We are now ready to train a classifier.

The model

There are a lot of classification models out there. One of the simplest ones to understand and to implement is probably SVM (Support Vector Machine). Ina nutshell, it will try to draw a line to separate as much as it can to the points from each class.

We also use a cross-validation for a better representativeness of the metrics.

from sklearn import svm
from sklearn.model_selection import RepeatedKFold
from sklearn.model_selection import cross_val_score
from sklearn.model_selection import cross_validate
from numpy import mean
from numpy import std

y = abs_df["class"].values
X = res

cv = RepeatedKFold(n_splits=10, n_repeats=3, random_state=1)

model = svm.SVC(kernel='linear', C=1, decision_function_shape='ovo')

We use a linear kernel, i.e. it will try to draw a line to separate the data.

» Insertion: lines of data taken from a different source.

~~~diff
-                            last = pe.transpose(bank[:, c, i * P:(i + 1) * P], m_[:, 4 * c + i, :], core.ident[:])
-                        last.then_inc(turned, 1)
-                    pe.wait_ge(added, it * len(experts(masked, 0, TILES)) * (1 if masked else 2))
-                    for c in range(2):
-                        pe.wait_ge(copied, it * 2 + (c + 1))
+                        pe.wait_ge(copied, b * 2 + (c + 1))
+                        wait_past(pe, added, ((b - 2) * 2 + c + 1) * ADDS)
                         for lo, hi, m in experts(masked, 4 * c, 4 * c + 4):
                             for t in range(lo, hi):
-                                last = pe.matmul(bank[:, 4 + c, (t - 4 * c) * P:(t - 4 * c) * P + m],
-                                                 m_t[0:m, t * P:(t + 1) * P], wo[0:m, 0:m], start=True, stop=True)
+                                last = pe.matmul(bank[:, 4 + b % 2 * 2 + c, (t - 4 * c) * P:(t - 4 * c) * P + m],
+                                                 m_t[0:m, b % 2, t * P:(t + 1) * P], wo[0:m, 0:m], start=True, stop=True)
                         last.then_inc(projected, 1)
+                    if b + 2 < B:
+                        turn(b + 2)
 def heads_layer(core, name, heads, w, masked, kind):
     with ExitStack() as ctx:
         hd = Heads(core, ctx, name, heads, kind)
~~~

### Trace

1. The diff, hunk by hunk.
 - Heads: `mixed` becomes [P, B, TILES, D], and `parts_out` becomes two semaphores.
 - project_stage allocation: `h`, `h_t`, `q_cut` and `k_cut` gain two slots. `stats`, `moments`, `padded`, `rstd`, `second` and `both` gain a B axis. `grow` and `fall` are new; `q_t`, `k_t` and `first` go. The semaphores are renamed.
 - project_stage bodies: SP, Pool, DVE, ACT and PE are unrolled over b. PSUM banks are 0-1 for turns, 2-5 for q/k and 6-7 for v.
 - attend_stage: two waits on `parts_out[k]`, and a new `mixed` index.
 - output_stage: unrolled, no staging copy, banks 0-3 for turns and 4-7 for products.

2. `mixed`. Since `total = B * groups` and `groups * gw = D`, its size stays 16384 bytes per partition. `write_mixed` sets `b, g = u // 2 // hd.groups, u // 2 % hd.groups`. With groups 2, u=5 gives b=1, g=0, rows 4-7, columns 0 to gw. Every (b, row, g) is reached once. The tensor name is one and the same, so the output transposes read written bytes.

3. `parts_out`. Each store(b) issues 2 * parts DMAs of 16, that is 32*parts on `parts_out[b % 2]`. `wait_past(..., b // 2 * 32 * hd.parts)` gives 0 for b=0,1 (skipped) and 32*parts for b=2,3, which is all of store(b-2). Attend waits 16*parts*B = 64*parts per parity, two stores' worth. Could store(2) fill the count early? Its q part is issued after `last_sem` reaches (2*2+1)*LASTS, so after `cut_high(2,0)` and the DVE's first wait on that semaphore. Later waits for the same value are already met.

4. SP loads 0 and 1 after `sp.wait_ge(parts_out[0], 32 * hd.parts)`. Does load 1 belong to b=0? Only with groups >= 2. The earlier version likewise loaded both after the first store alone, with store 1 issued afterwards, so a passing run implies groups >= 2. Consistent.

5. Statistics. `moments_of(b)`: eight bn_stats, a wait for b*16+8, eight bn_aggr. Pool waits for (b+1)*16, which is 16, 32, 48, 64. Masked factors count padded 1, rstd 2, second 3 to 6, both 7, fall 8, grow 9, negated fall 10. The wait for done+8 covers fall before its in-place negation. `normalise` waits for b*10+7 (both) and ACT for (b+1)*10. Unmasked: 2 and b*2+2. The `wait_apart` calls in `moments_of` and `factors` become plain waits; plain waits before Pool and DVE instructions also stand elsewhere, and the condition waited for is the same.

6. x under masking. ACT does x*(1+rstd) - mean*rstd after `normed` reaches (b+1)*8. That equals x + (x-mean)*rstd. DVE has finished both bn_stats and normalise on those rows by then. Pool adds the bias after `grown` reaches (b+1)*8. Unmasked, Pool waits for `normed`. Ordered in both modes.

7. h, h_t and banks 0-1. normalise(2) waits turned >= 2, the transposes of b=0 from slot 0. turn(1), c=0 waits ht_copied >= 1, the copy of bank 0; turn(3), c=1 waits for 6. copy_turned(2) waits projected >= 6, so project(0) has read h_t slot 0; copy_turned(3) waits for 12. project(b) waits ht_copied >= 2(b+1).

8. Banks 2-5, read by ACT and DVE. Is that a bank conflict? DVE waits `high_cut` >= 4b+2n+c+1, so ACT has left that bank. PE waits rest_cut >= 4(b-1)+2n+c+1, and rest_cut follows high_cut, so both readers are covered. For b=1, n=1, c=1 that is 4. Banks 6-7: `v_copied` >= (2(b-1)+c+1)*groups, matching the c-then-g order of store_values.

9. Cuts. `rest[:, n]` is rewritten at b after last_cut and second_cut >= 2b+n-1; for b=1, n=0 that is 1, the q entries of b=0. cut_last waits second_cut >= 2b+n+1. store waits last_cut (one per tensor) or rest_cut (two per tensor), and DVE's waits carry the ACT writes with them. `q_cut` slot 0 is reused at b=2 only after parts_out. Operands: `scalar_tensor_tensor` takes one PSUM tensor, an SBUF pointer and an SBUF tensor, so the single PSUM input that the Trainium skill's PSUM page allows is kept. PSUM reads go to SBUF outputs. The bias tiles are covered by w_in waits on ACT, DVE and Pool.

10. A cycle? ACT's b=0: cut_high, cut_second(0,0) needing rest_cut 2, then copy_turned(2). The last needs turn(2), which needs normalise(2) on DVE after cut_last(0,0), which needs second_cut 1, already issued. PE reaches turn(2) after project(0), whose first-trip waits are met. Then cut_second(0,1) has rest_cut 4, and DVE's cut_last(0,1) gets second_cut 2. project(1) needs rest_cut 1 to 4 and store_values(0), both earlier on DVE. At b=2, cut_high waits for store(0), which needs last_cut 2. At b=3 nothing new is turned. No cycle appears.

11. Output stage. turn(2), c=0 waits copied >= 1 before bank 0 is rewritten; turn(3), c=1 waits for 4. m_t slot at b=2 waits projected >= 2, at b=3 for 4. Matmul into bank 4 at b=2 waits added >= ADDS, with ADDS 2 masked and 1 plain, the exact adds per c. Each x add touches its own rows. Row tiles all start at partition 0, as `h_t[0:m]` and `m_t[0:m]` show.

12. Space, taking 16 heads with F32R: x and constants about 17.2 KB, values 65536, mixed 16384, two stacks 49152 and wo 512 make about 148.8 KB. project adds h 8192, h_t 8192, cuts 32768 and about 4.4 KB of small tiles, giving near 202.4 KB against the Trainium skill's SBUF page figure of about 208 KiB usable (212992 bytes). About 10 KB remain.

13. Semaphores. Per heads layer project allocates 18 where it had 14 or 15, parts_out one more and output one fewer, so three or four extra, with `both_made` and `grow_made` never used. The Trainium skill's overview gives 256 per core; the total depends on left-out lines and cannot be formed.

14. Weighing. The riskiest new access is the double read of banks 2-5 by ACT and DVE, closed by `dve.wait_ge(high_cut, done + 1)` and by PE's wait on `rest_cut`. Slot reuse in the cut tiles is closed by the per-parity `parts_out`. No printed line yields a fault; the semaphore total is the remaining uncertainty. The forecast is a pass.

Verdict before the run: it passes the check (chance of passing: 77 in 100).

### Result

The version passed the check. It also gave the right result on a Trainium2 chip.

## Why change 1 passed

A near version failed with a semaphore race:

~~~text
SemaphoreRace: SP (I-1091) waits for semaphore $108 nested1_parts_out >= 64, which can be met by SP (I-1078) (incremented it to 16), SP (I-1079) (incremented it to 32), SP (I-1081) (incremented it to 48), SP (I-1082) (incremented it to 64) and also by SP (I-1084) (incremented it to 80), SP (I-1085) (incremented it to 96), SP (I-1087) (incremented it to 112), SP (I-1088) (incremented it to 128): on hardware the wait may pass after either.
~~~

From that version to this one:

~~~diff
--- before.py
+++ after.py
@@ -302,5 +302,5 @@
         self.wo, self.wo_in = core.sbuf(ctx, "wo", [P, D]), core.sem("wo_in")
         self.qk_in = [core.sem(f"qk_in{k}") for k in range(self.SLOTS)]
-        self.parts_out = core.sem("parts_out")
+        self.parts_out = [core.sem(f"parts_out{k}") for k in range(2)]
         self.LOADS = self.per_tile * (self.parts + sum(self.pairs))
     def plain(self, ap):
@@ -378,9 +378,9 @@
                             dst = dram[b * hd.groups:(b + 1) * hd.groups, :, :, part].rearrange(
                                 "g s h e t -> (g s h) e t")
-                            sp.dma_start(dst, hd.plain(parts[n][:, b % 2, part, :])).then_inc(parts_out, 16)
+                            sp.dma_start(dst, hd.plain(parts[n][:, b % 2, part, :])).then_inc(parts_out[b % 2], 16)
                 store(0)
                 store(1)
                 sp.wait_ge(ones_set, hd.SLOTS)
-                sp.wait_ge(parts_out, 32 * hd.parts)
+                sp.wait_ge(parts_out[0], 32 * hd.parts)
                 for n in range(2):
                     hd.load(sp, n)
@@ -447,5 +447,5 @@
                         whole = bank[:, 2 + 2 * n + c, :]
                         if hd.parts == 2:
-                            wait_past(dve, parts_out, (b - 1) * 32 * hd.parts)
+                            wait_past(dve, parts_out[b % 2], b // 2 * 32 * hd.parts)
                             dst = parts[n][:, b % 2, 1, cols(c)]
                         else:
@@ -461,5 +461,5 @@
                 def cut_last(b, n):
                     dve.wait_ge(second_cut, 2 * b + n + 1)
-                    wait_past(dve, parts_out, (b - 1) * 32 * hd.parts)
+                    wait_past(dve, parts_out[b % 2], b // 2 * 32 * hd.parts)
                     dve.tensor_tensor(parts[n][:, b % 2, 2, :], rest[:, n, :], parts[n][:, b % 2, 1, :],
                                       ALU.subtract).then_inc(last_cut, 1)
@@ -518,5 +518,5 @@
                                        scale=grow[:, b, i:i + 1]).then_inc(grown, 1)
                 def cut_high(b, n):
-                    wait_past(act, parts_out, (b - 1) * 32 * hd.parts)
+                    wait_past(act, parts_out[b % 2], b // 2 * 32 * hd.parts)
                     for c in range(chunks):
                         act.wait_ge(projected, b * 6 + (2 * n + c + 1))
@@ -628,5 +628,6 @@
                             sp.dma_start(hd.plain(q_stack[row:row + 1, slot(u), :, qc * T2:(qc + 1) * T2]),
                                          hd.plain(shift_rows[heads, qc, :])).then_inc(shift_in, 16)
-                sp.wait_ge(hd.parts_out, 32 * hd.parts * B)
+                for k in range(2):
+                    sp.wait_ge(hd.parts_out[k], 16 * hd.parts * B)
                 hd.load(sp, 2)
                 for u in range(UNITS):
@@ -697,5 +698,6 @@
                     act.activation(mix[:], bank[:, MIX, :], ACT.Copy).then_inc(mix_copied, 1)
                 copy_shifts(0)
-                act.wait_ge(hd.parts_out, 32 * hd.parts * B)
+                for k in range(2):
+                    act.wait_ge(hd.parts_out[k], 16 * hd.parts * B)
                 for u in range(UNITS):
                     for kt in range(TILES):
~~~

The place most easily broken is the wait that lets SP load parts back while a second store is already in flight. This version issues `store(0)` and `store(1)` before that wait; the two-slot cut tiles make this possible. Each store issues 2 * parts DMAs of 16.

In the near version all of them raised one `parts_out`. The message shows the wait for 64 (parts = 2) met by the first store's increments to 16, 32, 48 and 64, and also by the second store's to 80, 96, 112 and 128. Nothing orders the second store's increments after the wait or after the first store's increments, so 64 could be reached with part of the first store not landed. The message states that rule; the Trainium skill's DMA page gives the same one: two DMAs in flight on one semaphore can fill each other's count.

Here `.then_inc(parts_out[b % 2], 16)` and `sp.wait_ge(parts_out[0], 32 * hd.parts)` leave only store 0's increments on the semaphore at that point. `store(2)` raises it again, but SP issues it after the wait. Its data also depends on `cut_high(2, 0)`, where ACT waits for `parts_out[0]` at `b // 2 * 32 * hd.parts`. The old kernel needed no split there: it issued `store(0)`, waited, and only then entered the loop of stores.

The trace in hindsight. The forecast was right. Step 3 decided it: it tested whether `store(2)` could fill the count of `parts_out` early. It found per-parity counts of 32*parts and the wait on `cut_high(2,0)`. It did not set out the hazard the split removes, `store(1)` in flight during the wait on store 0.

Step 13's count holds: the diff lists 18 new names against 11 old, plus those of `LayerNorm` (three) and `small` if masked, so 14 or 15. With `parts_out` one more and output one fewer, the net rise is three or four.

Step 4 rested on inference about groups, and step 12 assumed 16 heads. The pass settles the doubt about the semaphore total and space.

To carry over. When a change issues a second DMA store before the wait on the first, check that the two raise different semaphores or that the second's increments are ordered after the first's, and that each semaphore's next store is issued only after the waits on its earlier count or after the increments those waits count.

Other kernels exist like the polynomial, which try to find a polynomial function that better separate the points.

The decision function is set to ovo, i.e. one-versus-one, which will take each try to separate each pair of classes ignoring the others.

Let’s train !

metrics = cross_validate(model, res, y, scoring=['precision_macro', 'recall_macro'], cv=cv, n_jobs=-1)


print('Precision: %.3f (%.3f)' % (mean(metrics["test_precision_macro"]), std(metrics["test_precision_macro"])))
print('Recall: %.3f (%.3f)' % (mean(metrics["test_recall_macro"]), -std(metrics["test_recall_macro"])))

-----------------------------------

Precision: 0.740 (0.021)
Recall: 0.637 (0.014)

Two interesting metrics here: The precision and the recall.

The precision means that, for each class, among the predicted documents, 74% are correctly predicted, which is not bad.

On the other hand, the recall means that among all documents from a certain class, we were able to catch 63%.

Conclusion and perspectives

As you can see, it is relatively easy to implement a quick classifier, using only the basics of machine learning. Of course it is not perfect, but when you don’t have anything, even a bad model is acceptable.

Clearly a lot of improvments can be made. The preprocessing is probably the most impactful part on a model. For instance, instead of using a TF-IDF, we could try more sophisticated algorithms such as BERT. From the model side, we could also try other classifiers or even stack several ones for better performance.

That being said, if your objective is to have a working model to classify your documents, this is a good starting point.

The next step is to put this in production ! I will cover this part on another post.